Raphael Langmair at Apiche for artists

THE BUTCHER’S CHOICE
11.05.2013 – 01.06.2013
Apice for Artists welcomes Raphael Langmair for a solo presentation. Starting point for the conversation is a curiosity which arouses when seeing in Raphael’s work a constellation of physical actions – narrative settings in which the impulsive gesture defines itself from material conditions which are folding out in time.DA: What I see in your installations, is the importance of natural processes for framing the three-dimensional object in space. Can you explain in which manner the notion of temporality influences the transition of the material to its composed image?

RL: While looking at simple natural processes affected by the changing seasons, I realized that the most effective natural force is time itself. Every physical and even mental material is somehow affected by it. Just as mountains and seas, ideas change in the process of time. I can look at something for half a second or take my time and let it sink in. What is possible in a specific time-frame? The video 21min 15sec shows an ice-cream slowly melting in the sun. The experience of time is like a struggle between concentration and boredom and it’s notedly personal. While watching the video one jumps back and forth from observing a physical event, to entering a meditative state of mind.

DA: What I find interesting is the time-frame you are talking about. It seems to me that the physical condition of the given material frames itself just by unfolding the meditative state of the working process: the interaction between tools, material and intention. How are you dealing with this specific state and the notion of creating an artificial composition?

RL: There always comes a point when I have to decide which moment of the work I show. The beginning, the process, the product or nothing. The moment frames the work and practically determines it’s form. Sometimes the most interesting moment is the work setting, the relation between tools, materials and the making. One act leads to another and the chaos of things little later calls for order. I’m constantly making a mess and cleaning up again.

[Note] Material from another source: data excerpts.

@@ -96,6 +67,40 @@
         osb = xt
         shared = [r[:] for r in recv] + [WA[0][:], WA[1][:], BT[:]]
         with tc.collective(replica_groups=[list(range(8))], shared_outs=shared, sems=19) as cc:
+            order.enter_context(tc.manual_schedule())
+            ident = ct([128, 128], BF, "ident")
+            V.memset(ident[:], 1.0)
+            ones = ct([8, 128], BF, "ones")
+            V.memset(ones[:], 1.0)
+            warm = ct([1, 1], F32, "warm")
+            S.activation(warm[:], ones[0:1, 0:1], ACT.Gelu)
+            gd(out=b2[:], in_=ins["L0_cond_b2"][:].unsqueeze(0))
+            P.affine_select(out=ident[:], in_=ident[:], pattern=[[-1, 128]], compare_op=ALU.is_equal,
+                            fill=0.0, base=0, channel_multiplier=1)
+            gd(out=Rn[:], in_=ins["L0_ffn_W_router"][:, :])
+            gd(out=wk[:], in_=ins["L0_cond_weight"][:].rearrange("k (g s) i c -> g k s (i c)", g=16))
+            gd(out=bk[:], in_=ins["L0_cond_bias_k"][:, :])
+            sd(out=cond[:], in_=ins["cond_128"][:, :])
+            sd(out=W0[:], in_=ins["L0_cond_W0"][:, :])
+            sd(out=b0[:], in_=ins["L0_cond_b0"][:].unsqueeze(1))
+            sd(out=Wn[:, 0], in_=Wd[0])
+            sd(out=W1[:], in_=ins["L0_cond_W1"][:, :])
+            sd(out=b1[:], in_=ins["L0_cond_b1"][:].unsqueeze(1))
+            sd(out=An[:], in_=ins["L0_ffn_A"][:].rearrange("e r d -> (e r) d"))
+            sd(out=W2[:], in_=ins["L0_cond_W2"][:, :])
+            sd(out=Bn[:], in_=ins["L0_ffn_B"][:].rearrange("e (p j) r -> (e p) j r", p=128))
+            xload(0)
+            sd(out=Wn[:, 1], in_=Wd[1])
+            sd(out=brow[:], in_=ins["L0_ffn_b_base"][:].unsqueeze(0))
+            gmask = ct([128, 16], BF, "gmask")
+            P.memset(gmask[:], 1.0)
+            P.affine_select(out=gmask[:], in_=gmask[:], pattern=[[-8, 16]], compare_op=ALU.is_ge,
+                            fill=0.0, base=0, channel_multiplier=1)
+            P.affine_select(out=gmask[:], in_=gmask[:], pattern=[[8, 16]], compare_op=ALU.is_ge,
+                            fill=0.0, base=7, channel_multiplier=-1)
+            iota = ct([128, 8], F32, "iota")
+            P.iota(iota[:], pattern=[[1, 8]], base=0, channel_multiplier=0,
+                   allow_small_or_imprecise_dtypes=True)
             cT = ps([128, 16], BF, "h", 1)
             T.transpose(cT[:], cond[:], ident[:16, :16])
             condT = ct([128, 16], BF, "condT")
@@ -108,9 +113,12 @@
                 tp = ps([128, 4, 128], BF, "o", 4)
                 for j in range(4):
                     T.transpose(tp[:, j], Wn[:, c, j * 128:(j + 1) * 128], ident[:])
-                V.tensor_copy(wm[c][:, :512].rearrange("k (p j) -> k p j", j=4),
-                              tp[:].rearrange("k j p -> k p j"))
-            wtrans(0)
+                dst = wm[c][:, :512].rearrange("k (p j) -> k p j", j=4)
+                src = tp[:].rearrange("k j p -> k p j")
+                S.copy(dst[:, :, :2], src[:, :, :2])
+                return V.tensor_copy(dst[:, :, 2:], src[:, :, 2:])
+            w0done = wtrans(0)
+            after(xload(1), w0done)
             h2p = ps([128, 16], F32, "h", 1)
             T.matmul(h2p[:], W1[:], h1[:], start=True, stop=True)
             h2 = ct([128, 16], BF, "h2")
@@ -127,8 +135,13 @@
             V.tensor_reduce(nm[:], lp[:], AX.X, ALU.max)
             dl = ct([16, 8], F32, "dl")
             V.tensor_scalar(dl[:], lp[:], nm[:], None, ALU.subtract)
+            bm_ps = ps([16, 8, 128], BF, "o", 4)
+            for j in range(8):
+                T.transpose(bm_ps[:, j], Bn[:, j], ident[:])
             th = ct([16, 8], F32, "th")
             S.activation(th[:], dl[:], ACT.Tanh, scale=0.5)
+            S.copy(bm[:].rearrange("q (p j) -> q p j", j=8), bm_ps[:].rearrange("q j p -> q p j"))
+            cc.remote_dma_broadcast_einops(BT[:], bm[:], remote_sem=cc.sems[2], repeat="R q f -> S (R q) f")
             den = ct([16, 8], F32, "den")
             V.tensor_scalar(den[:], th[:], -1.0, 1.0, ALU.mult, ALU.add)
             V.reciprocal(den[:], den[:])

DA: Within this process of creating and composing, you leave much room for reflection – an opportunity to move back and forward in time. In your sculptural intervention next to the entrance for example (2013, advertisements, concrete, paint and wood), the accumulation of materials chains the working momentum to something more infinite, in this case to the habitual gesture of receiving quotidian advertisements. How does the real-time surroundings interferes with your temporary events?

RL: By freezing a spontaneous event in concrete, it is continued forever. It wil always look like it just happened and carry something of the present to the future. It is almost like we wittness the appearance of the work. It lives in our head. There is a small chance of actually hearing the metal letterbox open&shut and catching a glimpse of the mail falling in. The order of chance fascinates me. I like the idea of the mailman participating in the work without knowing it. He connects and confronts two worlds.